Wisconsin was one of the last states to be called in the 2016 presidential election and its 10 electoral votes helped put Trump over the top. He won by less than one percentage point — about 23,000 votes out of nearly 3 million cast.
Democrats took the state back, reclaiming the governor’s office in 2018 and winning the 2020 presidential race when President Joe Biden defeated Trump. The results four years ago were also tight — with Biden winning by fewer than 20,000 out of 3.2 million ballots cast.
Neither party is taking anything for granted and the campaigning is intense, even in rural places like Barron County.
Randy Cook, chair of the county’s Republican Party, has been involved with politics locally for a long time. He laments how politics focuses too much on candidate personalities and flaws rather than the issues they’re running on.
“Now, it's ‘I don’t like her,’ ‘I don’t like him’ and that’s more of a driver,” said Cook, who was asked to run for county chair this year after some local party turmoil that saw its charter revoked.
“That does bother me because you’re not educating yourself, and it’s really the issue,” he said. “No matter who gets in that office, whatever policies they bring in are going to be lasting for a while.”
Adam Kunz, a political science professor at the University of Wisconsin-Eau Claire, said Wisconsin’s urban communities are different than those in other traditional “blue wall” states like Minnesota and Michigan. Wisconsin’s big cities don’t have as much ethnic diversity as those other states, Kunz said.
“What you have is you have communities that are historically white, blue-collar communities that are still very urban, but which have not seen the influx that we would see in, say, parts of Detroit or other parts of Michigan, or places like St.
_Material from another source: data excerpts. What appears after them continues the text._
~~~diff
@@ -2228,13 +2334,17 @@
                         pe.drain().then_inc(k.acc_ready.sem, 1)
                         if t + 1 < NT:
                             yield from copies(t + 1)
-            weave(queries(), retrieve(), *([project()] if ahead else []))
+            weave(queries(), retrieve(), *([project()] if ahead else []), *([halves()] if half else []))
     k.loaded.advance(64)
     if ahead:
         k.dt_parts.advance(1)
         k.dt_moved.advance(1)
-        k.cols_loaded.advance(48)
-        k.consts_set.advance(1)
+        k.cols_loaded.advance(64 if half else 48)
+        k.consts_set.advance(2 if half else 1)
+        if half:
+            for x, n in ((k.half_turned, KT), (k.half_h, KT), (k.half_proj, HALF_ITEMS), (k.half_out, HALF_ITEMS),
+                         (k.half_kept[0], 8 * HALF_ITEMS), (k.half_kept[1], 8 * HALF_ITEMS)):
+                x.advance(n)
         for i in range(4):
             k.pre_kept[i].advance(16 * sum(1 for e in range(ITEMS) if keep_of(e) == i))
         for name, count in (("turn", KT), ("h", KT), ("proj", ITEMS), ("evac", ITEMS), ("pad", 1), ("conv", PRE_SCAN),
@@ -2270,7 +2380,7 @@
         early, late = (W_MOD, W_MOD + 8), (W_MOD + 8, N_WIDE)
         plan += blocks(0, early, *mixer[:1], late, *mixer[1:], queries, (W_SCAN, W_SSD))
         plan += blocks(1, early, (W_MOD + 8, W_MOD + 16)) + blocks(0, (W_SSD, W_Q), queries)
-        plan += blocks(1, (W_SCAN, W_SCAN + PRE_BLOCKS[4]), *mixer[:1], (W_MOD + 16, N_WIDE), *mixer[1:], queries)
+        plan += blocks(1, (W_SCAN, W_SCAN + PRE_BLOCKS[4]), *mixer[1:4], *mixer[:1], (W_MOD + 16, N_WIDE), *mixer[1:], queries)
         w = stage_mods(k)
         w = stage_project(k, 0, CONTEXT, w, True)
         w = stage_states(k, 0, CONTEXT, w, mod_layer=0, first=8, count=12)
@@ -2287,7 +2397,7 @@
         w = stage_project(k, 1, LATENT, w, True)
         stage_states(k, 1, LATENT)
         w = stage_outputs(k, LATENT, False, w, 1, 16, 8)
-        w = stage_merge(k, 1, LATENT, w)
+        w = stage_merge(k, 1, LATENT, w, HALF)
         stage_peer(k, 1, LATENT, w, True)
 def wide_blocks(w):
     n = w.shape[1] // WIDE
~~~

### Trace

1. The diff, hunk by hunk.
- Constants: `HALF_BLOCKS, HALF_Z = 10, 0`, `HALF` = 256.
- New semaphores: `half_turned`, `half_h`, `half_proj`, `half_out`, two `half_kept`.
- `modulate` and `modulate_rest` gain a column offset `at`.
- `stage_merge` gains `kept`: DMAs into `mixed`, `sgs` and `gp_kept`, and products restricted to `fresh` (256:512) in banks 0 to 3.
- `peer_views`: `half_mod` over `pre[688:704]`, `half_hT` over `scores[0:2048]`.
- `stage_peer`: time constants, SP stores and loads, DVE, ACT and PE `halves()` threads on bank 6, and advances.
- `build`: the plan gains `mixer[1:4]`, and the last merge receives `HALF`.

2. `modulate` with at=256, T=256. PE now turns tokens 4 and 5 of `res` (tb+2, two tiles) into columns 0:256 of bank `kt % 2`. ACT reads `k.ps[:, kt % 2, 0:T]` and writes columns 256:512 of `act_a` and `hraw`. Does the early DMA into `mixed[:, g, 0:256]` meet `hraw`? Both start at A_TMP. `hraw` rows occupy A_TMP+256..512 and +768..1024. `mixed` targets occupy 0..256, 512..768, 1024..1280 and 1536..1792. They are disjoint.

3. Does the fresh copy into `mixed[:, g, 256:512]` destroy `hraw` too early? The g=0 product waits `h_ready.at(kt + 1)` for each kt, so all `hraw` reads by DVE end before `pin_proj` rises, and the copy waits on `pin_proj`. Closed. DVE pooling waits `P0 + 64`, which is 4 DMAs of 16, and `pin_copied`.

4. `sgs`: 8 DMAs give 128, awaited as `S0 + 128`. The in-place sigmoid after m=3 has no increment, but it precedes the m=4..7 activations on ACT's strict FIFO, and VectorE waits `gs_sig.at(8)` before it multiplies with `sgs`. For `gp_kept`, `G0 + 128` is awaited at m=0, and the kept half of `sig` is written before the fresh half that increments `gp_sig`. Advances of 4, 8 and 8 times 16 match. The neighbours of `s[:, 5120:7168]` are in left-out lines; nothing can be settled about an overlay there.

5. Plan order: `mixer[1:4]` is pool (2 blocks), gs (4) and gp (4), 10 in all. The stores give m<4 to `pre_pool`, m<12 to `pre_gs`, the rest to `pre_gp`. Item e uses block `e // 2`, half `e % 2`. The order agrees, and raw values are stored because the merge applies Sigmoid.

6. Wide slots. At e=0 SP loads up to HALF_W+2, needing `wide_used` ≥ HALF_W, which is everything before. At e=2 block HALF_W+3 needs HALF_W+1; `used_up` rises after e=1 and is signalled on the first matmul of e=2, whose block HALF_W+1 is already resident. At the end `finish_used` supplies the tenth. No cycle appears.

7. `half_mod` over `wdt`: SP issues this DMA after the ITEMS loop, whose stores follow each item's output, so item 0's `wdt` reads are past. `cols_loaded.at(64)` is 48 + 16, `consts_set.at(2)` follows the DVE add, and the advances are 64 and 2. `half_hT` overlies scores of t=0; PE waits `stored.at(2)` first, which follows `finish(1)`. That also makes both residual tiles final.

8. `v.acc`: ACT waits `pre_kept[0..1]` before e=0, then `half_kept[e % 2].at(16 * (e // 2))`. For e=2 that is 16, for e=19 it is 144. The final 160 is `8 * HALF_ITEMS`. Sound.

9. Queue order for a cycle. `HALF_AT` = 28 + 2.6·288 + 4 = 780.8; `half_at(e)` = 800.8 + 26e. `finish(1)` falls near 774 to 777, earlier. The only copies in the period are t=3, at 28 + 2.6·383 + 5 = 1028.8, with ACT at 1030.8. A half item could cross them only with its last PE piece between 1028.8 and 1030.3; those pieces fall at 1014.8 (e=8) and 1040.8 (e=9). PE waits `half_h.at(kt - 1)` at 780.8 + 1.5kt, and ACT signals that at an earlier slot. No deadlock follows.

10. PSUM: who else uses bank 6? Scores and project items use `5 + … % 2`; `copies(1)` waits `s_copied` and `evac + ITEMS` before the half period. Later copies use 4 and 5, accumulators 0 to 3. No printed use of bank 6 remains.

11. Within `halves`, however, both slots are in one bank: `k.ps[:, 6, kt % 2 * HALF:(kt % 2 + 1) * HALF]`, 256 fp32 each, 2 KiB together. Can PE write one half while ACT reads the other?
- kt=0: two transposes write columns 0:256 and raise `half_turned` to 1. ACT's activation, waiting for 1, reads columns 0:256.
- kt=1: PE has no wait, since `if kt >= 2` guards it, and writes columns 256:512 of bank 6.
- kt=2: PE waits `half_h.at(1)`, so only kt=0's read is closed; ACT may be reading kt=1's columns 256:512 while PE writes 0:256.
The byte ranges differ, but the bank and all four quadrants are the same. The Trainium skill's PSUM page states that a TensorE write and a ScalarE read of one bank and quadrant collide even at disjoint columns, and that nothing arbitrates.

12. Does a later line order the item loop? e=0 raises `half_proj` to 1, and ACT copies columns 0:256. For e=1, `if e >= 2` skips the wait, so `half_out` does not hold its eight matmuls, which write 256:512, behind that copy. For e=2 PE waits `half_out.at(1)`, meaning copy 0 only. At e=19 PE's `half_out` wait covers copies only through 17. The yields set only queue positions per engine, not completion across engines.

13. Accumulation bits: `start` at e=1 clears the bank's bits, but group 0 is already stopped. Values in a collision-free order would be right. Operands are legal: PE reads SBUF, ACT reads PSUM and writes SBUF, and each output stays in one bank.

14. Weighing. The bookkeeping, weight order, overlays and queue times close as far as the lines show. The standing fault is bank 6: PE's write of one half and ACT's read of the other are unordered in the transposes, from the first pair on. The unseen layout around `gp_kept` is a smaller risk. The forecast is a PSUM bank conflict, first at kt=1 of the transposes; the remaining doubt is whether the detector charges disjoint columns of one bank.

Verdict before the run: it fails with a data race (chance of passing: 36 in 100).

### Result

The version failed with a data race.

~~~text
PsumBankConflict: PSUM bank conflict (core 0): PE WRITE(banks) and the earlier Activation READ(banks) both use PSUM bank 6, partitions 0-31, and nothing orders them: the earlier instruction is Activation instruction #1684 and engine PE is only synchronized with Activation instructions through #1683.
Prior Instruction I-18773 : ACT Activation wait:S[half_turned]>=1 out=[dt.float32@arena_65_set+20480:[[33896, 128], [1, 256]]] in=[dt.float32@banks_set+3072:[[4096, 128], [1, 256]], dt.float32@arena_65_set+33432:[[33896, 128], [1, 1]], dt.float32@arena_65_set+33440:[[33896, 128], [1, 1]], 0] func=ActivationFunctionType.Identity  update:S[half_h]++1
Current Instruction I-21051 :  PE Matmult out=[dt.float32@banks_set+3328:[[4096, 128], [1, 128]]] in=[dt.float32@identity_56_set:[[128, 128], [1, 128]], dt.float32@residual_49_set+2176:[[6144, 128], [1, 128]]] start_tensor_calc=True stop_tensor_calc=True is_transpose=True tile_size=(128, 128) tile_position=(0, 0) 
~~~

Paul or Minneapolis,” Kunz said.
Both campaigns are tapping into that rural and blue-collar resentment that became so prominent when Trump ran in 2016 and is rising to the fore again.
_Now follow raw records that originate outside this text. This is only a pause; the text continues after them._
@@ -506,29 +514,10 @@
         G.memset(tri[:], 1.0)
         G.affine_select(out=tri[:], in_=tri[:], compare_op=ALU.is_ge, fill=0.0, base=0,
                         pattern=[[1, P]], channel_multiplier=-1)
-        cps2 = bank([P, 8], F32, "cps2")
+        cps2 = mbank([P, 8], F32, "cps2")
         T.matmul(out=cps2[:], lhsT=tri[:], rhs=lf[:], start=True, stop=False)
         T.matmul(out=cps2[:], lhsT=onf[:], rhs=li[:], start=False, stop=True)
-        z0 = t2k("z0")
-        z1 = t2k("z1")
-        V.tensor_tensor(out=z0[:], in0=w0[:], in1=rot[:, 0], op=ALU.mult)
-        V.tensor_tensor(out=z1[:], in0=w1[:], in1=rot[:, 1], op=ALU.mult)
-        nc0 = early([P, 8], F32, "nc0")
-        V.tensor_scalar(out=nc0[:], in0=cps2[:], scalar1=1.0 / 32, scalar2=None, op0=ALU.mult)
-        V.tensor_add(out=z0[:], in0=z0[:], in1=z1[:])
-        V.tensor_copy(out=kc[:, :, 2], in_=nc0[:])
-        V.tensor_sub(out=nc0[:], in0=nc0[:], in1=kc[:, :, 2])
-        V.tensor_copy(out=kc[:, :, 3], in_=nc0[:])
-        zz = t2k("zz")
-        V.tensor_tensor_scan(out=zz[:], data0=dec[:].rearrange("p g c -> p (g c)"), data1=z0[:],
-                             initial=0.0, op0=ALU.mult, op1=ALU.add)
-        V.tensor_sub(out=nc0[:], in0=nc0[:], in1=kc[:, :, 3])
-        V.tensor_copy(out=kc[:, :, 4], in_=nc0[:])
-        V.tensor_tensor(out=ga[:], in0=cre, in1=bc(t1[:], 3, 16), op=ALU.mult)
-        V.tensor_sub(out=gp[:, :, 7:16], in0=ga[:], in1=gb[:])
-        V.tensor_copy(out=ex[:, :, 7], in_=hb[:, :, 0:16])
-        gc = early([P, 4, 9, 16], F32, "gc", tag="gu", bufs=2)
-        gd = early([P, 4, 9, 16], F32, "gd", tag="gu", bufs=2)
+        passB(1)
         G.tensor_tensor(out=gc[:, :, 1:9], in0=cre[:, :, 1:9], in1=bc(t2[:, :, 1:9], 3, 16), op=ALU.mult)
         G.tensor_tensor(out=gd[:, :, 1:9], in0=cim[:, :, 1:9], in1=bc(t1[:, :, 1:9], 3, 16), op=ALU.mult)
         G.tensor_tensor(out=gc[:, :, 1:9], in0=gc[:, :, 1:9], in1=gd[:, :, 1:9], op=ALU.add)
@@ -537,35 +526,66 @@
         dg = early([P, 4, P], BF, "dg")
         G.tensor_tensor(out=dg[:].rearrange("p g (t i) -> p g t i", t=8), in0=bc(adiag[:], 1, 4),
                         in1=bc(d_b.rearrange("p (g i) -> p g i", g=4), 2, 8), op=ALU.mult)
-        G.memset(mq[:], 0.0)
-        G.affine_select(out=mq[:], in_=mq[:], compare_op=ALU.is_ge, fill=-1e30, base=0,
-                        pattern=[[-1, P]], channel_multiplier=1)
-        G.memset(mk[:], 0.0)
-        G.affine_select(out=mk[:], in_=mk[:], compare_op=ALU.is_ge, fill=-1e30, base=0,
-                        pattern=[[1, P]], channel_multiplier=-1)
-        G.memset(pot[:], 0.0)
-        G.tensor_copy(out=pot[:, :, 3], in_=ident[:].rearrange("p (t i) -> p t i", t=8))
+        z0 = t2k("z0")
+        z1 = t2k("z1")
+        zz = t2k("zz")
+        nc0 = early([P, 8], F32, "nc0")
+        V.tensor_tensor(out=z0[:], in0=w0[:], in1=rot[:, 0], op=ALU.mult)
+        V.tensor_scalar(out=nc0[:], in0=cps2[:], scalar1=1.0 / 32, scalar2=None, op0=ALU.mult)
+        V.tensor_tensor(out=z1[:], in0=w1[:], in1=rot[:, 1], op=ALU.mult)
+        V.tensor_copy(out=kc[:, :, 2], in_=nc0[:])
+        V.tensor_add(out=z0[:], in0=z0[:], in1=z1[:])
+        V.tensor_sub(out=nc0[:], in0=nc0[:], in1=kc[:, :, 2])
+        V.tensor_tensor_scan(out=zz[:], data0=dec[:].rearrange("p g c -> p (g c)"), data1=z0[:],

“Are you better off than you were four years ago because if the answer is no — and I think for most Wisconsinites the answer is no — then let’s get Donald Trump back in the White House,” Vance said during a stop in Waukesha last week.
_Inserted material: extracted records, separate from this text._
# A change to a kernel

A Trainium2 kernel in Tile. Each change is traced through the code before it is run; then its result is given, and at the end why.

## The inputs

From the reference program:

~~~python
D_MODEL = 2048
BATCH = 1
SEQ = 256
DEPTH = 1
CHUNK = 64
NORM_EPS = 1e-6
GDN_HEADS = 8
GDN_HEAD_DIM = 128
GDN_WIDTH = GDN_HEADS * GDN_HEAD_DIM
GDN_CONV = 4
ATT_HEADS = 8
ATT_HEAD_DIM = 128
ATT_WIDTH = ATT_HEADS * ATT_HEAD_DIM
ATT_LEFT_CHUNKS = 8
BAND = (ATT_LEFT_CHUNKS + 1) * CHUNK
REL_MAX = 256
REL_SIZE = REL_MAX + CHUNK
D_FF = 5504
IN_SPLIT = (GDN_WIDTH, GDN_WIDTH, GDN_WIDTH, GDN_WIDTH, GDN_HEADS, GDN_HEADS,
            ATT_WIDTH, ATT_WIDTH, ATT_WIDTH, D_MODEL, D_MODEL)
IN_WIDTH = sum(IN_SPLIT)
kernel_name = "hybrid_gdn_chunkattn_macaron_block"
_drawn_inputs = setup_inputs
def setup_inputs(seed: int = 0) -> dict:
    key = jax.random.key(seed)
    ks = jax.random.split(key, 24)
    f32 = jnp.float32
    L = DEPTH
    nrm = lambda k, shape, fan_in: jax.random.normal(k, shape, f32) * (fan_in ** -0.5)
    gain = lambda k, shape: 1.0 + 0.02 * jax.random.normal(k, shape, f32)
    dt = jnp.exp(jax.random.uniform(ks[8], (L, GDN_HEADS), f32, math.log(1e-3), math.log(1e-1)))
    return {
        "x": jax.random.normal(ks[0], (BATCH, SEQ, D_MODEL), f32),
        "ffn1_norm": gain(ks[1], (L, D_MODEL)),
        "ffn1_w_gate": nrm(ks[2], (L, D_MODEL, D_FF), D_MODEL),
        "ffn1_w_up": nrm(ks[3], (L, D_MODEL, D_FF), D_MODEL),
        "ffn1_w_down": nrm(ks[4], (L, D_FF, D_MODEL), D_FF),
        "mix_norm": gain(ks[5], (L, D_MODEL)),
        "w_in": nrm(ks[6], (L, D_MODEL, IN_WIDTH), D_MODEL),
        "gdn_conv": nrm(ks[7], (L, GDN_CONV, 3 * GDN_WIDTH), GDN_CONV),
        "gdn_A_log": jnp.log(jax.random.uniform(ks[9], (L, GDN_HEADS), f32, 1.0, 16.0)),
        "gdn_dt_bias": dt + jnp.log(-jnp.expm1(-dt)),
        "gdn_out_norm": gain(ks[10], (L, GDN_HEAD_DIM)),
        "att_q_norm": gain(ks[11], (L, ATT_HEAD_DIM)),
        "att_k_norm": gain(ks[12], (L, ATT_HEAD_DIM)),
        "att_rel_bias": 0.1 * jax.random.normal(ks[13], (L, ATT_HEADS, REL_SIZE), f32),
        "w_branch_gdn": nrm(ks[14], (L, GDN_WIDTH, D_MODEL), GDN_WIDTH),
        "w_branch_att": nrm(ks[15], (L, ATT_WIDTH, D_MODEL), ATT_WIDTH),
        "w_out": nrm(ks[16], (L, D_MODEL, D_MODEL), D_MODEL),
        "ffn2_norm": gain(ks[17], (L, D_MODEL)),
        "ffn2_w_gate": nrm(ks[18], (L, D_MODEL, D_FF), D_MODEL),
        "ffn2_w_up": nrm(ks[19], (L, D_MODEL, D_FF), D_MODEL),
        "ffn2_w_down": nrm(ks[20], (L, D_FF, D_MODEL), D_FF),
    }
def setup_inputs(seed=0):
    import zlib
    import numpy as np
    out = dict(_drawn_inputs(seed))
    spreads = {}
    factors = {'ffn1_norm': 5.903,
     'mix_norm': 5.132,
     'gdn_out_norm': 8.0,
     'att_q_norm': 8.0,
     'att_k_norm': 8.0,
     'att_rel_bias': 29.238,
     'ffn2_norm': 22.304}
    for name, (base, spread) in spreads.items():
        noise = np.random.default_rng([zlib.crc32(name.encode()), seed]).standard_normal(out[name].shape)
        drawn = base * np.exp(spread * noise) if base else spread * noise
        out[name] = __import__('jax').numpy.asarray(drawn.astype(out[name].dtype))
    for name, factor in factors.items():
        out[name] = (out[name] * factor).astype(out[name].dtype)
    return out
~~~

Walz is playing to that same sentiment, working to a draw common bond with voters feeling economically strained. During a recent stop in Madison alongside former President Barack Obama, Walz noted how his own economic standing is distinct in the race.
“Both of us grew up in middle-class families,” Walz said about he and Harris. “We didn’t start out with $400 million.”
He added, “For Christ’s sake, they said that I might be the poorest person that’s ever run for vice president.”
Many Wisconsin voters say they’re sick of all the attention or declined a reporter’s invitation to talk politics. A table full of late afternoon beer drinkers at the Leinenkugel’s Lounge in Chippewa Falls showed no interest, although they mentioned they’ll be happy when all the attention is gone.
Rachel Zidon doesn’t mind talking about how she voted. The school teacher went to the Obama-Walz rally in Madison. She said the Electoral College needs to go.
“I personally feel like my state shouldn’t have this much influence, and I think one person should be one vote,” Zidon said. “But as long as we do have this influence, we’re going to try and use it to do positive things.”